Ela diz que haverá uma campanha tendo como foco a luta contra a desinformação:

— Em 29 de setembro a ministra e o presidente irão lançar uma ação contra a desinformação com foco em vacinas — adianta.

De acordo com a presidente da Sociedade Brasileira de Imunizações (SBIm), Mônica Levi, o atual cenário também é reflexo da perda de percepção de risco para determinadas doenças:

— À medida que a população vai sendo vacinada, as pessoas não veem as doenças circulando mais e a percepção de risco vai lá pra baixo. Pessoas jovens pararam de temer as doenças e começaram a temer efeitos adversos das vacinas, que apresentam riscos disparadamente menores. Tivemos, ainda, um posicionamento do governo federal contrário às vacinas no lugar do estímulo, potencializando esse medo.

Perspectiva positiva
Por mais que reconheça que ainda há muito trabalho a ser feito para retomarmos os antigos patamares das coberturas vacinais, Levi tem uma boa expectativa acerca da vacinação no Brasil nos próximos meses.

— Acho que ainda não está tudo resolvido, não é de uma hora para outra que irão arrumar toda a casa e ainda há muita coisa a ser feita, mas acredito que existe intenção e boa vontade do governo.

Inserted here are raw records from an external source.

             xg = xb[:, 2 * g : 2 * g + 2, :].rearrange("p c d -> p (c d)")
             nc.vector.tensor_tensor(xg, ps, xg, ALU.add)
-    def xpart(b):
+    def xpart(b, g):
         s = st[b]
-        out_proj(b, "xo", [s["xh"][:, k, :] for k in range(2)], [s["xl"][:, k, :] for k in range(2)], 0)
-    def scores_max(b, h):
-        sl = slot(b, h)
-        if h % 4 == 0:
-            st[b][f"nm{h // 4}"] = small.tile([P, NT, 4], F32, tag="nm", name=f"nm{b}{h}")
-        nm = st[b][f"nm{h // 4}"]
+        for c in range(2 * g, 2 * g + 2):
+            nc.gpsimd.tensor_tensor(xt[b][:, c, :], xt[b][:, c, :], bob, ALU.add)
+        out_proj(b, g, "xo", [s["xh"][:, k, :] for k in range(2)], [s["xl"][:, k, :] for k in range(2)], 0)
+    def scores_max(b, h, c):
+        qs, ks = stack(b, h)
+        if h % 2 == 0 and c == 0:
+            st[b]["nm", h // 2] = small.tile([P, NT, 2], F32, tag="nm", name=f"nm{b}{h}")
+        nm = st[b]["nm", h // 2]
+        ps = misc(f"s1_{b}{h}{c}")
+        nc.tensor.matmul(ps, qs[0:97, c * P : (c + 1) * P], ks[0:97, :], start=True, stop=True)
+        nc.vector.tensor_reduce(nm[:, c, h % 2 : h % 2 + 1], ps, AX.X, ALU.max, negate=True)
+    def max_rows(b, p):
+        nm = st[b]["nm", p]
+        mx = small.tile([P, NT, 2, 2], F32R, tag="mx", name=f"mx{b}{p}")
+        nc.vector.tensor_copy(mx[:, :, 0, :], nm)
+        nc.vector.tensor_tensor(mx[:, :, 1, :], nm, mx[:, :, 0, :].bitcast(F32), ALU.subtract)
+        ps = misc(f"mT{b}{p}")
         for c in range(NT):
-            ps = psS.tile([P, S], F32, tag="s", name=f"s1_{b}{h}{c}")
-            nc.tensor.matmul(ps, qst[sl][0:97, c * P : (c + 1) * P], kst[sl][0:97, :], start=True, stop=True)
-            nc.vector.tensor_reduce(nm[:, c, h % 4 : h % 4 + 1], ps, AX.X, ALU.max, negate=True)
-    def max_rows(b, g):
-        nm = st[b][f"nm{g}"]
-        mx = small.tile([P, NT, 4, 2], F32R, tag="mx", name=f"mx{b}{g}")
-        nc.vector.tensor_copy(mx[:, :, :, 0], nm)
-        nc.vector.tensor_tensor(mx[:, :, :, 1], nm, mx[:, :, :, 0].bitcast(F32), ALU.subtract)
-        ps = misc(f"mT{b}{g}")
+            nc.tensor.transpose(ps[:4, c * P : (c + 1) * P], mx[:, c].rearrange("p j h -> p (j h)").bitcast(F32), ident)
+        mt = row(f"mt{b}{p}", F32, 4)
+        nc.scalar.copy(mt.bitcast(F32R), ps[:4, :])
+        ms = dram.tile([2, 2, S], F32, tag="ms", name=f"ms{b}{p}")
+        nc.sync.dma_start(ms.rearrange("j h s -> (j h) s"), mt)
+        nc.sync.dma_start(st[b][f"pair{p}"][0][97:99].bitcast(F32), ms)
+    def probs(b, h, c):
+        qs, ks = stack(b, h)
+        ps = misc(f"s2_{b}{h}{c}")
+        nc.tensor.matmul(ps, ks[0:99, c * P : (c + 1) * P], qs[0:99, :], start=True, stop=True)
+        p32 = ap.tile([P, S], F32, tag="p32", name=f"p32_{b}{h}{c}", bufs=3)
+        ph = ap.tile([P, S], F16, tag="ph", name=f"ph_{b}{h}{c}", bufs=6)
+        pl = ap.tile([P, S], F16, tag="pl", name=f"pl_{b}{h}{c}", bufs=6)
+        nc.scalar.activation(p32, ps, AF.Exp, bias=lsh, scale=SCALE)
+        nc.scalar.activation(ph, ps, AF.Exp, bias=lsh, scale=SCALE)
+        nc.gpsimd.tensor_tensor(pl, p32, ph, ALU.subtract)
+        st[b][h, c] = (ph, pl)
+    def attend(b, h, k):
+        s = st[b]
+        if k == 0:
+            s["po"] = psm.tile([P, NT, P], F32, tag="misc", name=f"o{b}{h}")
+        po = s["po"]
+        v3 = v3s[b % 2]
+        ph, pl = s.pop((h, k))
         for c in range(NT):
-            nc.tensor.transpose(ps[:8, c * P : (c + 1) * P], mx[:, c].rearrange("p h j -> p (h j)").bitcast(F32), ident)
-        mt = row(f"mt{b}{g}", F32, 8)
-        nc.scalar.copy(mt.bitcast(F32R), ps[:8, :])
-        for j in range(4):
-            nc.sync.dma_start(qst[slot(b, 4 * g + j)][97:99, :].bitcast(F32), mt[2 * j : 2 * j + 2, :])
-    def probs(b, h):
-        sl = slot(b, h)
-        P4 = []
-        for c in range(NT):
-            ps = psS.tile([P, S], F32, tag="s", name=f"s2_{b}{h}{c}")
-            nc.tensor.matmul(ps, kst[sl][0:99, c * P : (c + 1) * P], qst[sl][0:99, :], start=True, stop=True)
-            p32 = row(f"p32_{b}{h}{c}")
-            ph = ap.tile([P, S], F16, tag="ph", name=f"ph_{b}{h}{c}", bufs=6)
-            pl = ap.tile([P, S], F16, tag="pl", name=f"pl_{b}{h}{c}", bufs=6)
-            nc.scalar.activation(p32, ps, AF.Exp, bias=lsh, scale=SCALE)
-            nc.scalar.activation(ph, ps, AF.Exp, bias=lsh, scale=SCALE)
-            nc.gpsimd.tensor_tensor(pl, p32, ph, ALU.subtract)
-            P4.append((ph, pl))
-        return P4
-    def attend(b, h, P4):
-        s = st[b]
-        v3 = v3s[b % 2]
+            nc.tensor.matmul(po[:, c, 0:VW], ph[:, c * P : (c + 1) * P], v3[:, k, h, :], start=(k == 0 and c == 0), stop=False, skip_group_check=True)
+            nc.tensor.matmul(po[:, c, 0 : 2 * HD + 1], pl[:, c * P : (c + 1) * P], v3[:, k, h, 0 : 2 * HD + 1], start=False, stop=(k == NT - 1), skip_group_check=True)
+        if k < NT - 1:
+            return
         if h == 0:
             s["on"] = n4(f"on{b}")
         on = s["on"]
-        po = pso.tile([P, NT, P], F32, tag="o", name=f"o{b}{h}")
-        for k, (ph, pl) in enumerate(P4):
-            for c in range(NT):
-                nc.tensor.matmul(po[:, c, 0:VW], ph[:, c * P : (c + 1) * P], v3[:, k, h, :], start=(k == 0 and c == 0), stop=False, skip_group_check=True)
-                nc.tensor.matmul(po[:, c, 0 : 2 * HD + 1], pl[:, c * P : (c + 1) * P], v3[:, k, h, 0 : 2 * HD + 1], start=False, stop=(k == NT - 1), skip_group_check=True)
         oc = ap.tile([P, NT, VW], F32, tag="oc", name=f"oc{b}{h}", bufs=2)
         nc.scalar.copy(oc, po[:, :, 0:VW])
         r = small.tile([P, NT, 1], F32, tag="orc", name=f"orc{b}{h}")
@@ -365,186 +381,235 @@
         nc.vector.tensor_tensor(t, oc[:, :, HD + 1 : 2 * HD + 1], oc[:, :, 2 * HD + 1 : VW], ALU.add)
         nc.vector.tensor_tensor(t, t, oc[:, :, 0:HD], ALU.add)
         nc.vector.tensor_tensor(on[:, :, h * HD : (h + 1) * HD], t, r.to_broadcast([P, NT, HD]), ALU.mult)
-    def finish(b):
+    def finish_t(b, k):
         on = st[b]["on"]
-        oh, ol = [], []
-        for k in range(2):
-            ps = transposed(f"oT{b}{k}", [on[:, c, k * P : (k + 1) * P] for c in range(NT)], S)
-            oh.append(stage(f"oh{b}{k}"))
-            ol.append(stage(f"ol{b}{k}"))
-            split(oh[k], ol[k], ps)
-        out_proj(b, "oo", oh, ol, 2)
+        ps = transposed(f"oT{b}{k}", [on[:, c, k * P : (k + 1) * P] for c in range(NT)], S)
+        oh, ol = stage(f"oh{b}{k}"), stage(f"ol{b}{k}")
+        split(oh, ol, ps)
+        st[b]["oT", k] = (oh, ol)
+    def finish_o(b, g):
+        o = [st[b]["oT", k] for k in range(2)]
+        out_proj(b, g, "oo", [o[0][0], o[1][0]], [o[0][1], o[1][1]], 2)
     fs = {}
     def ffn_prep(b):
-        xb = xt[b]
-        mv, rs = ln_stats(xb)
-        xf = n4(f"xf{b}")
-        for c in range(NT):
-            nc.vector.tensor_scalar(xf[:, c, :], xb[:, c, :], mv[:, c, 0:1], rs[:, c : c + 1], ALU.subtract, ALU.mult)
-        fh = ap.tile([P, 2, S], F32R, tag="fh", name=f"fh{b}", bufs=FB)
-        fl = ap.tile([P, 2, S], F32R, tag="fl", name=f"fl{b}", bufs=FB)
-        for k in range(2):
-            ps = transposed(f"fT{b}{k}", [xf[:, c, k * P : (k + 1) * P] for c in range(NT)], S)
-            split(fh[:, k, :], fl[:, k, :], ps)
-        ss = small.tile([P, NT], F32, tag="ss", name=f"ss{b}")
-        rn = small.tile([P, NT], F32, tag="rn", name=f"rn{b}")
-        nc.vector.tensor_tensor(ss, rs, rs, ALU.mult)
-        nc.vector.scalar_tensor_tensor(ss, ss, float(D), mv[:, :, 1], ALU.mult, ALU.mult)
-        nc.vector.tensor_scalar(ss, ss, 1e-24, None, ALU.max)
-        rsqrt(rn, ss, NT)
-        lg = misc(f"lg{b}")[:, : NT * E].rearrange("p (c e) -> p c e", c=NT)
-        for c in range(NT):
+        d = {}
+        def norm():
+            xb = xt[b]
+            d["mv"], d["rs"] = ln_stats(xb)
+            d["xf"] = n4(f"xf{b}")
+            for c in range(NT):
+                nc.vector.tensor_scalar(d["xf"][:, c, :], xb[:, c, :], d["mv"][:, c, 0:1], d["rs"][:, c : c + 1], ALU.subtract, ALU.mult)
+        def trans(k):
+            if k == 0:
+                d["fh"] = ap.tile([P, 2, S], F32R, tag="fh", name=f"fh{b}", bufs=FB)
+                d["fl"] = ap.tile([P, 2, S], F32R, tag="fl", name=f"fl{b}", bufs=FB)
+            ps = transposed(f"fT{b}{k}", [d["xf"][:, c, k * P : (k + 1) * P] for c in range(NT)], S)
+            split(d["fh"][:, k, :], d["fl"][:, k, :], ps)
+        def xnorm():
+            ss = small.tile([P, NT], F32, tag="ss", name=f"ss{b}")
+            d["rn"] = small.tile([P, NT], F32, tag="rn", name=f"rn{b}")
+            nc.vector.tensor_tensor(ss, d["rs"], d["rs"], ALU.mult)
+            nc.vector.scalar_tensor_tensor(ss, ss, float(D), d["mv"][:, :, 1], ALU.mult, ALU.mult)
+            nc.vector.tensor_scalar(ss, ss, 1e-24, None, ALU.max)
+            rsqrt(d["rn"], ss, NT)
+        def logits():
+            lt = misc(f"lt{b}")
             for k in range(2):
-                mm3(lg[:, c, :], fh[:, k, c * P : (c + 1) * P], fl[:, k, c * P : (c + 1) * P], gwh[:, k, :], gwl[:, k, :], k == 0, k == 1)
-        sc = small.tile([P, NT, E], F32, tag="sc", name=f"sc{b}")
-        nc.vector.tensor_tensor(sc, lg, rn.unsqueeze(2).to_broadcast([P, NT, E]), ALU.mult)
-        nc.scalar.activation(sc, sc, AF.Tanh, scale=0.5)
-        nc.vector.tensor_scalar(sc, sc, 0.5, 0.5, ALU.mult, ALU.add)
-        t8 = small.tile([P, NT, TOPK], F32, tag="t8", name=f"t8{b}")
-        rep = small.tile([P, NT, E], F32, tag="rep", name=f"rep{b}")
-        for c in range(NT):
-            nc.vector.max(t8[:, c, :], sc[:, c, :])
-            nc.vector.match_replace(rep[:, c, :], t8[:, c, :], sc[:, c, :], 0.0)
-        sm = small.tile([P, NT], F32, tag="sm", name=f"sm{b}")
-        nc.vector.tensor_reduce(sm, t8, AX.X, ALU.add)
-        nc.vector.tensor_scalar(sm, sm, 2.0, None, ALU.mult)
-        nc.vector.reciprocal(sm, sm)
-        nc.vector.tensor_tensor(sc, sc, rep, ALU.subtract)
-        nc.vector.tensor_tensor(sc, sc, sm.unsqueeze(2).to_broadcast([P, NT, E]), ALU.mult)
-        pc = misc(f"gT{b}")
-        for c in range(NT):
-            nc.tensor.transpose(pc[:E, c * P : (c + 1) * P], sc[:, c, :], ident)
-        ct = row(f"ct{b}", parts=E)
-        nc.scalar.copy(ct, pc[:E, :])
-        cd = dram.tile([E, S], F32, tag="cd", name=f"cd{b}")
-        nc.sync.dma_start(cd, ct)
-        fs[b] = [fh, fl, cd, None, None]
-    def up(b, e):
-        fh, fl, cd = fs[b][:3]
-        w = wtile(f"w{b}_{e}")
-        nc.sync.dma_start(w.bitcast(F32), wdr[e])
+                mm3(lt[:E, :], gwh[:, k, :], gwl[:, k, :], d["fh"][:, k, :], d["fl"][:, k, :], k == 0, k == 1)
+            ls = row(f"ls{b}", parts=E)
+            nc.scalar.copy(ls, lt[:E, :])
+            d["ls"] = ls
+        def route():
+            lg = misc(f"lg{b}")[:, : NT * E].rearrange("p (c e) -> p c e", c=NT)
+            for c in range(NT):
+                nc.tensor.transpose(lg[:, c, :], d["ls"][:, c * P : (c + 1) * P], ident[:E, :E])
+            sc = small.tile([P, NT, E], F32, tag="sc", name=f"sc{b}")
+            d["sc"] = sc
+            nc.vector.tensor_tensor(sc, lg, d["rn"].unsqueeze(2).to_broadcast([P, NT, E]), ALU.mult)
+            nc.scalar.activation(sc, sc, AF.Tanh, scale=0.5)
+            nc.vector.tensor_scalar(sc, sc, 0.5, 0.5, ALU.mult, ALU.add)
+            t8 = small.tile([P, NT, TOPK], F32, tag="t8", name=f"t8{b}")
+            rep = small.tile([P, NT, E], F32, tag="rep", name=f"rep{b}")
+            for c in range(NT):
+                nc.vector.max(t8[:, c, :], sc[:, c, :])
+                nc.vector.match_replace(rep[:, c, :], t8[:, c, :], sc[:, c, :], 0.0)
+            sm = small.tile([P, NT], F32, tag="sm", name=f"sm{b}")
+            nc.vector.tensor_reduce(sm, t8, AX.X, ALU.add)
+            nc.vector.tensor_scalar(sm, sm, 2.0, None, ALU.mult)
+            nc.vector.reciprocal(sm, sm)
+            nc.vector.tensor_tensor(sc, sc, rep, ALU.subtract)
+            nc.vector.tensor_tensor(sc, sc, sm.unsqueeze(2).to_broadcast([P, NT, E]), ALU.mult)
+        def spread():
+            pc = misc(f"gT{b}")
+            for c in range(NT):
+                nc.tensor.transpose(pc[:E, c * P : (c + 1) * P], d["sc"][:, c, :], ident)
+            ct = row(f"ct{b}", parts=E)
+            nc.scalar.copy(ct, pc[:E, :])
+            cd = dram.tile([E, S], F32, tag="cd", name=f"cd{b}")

A perspectiva para 2024 é positiva e não é de uma hora para outra que vão arrumar toda a casa — afirma.

Na avaliação do ministério, contudo, o prejuízo até aqui “é enorme” e vai além do desperdício econômico.

— O maior prejuízo são as sequelas e óbitos de vidas que poderiam estar protegidas. Crianças que terão sequelas para o resto da vida, outras que morreram. Não tem nem como mensurar, perder uma vida para uma doença que tem proteção é uma tragédia, é inaceitável — reforça a secretária de Vigilância em Saúde.